REQUIREMENT => Whenever a line of the entries below holds the string "packed", copy that line and return it.

DATASET ENTRIES =>
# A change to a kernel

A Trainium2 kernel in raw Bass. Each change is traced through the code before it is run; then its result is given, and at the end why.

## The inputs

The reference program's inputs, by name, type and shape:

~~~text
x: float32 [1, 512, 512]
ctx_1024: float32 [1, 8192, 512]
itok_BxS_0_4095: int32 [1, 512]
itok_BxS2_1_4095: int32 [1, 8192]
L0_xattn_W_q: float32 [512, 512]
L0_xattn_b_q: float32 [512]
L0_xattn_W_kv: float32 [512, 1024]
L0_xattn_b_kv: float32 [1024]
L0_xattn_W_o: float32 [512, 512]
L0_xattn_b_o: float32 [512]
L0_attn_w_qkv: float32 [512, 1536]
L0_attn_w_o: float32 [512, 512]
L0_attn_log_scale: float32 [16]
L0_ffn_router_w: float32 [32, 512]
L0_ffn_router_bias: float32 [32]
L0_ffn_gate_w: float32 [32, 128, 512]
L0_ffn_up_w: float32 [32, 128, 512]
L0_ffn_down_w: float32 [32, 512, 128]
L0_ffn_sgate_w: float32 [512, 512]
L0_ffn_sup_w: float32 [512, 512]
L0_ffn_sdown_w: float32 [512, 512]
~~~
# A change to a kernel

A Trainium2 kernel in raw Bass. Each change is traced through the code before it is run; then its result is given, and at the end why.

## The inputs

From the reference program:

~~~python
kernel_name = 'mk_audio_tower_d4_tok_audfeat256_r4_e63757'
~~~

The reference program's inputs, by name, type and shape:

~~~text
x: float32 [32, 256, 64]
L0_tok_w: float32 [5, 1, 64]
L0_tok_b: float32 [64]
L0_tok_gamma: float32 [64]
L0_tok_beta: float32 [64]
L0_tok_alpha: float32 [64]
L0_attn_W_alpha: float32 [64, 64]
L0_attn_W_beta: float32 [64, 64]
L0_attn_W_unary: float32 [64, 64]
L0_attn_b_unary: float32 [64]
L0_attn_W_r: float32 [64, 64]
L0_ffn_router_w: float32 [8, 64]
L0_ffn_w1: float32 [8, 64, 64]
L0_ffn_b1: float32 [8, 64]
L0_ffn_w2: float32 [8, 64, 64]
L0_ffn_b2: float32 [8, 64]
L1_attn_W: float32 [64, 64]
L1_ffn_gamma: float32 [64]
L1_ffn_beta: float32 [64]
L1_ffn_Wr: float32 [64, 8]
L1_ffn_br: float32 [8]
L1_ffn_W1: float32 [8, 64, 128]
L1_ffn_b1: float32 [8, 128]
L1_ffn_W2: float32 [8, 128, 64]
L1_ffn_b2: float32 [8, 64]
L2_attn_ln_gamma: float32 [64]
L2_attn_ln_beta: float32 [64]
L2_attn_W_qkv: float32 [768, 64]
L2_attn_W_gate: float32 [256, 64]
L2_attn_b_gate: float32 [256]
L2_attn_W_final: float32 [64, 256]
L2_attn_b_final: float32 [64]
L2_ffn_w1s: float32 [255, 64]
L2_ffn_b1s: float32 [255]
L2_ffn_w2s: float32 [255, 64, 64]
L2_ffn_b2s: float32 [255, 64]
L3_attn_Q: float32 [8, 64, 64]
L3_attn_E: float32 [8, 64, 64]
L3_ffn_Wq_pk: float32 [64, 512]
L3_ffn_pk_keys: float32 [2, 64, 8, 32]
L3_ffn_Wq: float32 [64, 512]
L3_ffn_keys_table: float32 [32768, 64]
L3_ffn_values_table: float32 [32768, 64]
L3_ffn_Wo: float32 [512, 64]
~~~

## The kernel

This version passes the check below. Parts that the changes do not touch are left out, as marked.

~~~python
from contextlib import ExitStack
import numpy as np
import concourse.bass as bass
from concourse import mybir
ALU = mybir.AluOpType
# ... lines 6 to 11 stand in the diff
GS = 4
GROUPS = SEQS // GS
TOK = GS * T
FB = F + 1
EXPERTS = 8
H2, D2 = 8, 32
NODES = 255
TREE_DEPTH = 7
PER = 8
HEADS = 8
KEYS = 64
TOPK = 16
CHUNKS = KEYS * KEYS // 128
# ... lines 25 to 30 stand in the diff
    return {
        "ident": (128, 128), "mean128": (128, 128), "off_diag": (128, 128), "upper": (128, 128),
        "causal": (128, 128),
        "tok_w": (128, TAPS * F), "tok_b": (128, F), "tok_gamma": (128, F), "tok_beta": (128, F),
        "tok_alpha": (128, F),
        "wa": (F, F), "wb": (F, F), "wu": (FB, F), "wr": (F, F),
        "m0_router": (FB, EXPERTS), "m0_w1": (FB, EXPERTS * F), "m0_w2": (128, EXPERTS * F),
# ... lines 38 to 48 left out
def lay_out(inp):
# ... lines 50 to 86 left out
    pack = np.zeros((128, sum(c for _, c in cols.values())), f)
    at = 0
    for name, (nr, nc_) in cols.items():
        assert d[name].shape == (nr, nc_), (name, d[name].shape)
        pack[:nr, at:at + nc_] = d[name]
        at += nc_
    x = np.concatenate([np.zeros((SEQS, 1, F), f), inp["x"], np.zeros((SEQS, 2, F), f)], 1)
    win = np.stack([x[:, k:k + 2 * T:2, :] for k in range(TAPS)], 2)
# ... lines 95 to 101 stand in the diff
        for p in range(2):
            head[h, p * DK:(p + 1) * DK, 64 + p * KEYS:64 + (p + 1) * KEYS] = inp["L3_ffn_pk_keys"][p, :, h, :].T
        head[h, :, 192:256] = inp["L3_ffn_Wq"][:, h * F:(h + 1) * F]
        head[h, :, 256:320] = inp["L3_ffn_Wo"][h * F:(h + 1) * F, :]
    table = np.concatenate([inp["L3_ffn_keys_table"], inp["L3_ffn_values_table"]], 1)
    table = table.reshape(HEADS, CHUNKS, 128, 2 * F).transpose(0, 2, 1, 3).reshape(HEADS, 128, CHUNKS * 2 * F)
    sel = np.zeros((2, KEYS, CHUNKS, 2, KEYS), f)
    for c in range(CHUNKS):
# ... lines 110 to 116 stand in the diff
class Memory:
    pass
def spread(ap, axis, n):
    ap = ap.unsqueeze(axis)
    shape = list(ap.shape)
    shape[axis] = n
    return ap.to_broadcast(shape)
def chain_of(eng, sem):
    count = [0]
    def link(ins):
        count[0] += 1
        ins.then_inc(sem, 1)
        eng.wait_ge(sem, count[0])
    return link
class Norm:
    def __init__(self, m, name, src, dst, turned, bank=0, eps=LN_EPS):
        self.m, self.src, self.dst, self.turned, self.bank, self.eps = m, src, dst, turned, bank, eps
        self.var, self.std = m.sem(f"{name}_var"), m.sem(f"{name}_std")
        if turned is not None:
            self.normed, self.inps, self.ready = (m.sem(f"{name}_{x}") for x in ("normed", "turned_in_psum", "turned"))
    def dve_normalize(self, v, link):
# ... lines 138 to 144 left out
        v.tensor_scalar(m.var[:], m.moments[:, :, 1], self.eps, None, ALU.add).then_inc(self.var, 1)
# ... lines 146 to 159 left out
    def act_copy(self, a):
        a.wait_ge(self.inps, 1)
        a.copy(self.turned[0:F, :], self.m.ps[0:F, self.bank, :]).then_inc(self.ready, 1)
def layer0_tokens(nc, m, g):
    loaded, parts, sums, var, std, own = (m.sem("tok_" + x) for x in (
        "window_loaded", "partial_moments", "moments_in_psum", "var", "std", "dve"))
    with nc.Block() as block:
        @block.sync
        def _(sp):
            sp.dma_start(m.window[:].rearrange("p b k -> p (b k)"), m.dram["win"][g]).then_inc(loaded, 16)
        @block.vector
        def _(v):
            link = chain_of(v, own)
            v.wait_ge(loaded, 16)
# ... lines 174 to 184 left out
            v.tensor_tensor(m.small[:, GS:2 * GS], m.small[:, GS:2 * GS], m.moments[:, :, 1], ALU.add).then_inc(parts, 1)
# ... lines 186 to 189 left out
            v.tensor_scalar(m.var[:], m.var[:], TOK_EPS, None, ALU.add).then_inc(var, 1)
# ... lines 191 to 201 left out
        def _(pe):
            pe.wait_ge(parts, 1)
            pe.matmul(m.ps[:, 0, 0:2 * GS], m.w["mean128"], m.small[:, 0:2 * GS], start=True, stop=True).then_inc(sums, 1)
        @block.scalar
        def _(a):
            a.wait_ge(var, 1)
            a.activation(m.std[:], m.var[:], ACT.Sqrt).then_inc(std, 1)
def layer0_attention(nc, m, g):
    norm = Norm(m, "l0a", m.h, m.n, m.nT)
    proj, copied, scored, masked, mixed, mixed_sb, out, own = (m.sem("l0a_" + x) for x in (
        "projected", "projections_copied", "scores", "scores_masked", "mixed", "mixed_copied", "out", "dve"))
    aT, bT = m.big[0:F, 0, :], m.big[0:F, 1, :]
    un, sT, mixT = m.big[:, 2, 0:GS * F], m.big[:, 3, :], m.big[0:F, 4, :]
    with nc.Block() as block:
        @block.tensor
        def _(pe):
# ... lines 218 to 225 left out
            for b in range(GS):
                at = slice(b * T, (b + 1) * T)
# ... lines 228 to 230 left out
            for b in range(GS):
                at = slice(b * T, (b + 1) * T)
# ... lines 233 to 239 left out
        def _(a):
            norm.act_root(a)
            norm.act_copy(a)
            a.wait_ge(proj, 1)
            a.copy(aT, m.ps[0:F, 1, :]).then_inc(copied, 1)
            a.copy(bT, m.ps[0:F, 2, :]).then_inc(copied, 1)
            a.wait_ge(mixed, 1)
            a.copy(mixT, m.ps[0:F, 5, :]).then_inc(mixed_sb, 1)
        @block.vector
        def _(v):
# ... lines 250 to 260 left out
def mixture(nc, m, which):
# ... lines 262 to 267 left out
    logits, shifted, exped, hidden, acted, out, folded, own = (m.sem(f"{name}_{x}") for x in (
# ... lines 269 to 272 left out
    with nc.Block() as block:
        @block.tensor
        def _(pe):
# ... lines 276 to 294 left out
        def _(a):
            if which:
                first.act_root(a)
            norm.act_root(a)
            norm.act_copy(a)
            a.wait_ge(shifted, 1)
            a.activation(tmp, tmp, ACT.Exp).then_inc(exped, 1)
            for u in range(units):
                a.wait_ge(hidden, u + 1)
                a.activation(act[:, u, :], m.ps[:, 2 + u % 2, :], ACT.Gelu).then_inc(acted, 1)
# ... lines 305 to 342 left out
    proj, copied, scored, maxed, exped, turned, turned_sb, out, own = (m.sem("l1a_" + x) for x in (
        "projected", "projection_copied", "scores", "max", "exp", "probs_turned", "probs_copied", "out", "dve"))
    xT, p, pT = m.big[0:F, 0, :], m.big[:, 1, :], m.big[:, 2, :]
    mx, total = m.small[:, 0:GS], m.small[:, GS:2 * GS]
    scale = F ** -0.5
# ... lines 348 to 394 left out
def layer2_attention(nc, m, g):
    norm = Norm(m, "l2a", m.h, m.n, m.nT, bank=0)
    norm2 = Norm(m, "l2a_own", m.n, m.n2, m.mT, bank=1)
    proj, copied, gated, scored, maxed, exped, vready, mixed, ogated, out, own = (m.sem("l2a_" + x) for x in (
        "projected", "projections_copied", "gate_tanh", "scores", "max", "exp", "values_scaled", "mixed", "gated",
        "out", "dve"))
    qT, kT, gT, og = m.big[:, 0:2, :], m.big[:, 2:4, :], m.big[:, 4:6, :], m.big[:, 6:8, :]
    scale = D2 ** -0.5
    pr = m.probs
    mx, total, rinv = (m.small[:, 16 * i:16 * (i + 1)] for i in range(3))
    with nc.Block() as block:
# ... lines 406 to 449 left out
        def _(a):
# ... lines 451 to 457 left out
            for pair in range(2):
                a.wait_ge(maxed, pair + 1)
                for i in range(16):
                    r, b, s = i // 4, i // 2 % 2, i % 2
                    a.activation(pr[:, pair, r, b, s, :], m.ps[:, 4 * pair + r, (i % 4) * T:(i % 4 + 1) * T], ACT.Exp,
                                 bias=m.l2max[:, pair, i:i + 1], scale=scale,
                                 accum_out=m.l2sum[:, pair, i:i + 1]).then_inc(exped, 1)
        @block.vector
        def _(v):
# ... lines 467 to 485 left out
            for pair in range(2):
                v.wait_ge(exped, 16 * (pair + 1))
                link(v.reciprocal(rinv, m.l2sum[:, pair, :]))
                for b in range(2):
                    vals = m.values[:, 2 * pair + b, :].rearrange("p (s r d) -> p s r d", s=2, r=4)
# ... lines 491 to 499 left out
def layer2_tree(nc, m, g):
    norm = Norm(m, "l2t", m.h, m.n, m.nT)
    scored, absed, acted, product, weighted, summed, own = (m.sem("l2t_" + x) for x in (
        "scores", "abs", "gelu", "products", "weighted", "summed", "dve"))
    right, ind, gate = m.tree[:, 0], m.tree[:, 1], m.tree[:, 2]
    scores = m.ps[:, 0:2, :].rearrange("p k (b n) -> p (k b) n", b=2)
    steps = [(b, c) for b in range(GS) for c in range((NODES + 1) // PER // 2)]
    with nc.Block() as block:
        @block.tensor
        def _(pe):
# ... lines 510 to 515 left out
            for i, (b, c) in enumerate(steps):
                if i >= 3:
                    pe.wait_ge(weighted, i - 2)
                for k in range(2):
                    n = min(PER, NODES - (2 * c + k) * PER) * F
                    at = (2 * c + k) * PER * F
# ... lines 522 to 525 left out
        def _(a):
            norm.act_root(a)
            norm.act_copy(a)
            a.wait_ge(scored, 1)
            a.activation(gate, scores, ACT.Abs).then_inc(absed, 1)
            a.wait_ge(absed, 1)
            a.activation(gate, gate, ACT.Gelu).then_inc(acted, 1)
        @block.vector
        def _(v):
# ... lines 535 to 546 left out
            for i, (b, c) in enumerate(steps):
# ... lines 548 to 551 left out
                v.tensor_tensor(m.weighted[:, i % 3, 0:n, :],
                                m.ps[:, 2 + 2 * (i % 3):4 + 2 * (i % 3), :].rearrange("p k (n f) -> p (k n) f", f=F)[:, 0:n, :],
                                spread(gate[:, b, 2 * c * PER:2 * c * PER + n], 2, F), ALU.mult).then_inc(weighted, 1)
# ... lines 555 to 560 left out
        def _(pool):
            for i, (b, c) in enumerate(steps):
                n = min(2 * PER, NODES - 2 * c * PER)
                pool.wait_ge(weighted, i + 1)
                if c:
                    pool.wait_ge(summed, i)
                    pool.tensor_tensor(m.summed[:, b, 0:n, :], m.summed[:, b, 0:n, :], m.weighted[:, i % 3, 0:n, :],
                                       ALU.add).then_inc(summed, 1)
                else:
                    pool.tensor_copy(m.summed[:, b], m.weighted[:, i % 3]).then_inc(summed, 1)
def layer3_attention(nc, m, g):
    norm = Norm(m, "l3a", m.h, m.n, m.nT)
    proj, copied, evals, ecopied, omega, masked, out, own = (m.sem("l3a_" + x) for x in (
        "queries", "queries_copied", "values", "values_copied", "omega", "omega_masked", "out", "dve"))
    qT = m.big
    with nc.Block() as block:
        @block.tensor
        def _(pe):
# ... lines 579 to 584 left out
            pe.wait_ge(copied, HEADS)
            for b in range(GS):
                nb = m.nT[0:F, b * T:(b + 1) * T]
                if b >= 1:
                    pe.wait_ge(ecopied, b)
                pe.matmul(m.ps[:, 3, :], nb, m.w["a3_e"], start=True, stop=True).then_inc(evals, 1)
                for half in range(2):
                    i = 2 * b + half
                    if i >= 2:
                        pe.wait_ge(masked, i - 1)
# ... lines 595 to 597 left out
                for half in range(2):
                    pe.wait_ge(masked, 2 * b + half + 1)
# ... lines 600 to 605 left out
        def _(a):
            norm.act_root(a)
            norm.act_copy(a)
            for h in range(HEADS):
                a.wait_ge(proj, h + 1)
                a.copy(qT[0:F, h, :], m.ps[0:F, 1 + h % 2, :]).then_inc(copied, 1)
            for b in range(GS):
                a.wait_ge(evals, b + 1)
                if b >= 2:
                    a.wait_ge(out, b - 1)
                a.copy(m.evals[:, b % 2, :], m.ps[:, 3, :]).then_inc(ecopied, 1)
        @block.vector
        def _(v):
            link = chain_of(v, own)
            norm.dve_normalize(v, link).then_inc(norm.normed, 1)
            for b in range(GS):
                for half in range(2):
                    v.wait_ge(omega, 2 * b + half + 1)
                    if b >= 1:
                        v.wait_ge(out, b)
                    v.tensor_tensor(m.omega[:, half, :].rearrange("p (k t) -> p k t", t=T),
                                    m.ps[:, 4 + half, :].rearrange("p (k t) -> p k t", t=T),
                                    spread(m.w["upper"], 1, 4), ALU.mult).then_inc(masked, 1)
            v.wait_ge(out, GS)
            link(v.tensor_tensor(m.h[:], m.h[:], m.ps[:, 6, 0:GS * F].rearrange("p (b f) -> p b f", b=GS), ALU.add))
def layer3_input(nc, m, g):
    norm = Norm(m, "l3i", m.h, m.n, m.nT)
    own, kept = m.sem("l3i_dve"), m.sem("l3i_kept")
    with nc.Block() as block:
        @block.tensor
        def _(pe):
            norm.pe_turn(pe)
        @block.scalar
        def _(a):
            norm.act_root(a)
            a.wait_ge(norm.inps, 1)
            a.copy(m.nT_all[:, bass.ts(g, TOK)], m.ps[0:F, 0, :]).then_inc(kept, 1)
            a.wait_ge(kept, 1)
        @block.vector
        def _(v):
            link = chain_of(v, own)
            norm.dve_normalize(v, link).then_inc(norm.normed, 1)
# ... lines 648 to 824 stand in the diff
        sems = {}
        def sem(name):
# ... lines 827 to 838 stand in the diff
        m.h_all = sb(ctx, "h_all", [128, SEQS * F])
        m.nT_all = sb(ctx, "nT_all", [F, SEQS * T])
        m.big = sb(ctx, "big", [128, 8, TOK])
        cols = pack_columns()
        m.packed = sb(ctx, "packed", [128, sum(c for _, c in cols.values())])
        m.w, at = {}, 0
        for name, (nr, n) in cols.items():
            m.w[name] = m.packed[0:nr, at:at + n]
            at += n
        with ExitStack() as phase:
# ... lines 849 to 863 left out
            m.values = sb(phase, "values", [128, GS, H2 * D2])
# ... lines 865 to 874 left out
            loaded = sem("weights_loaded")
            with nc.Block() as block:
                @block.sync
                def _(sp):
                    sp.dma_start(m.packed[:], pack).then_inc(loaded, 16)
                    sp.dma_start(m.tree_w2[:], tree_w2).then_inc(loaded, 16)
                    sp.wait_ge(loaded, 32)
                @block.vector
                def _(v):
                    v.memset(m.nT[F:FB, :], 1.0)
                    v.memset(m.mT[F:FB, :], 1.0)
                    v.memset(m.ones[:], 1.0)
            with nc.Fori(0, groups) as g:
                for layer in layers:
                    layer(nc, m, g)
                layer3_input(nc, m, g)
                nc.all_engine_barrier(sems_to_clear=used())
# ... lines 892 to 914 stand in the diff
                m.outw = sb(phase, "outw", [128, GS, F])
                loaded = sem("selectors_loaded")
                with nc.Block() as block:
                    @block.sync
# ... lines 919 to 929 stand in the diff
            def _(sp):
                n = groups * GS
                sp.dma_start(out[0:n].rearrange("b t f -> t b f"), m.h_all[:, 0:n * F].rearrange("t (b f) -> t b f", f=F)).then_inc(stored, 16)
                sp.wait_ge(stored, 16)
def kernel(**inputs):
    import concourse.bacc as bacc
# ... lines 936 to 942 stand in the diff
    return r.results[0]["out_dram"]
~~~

EXERCISE RESPONSE =>
        m.packed = sb(ctx, "packed", [128, sum(c for _, c in cols.values())])
            m.w[name] = m.packed[0:nr, at:at + n]
                    sp.dma_start(m.packed[:], pack).then_inc(loaded, 16)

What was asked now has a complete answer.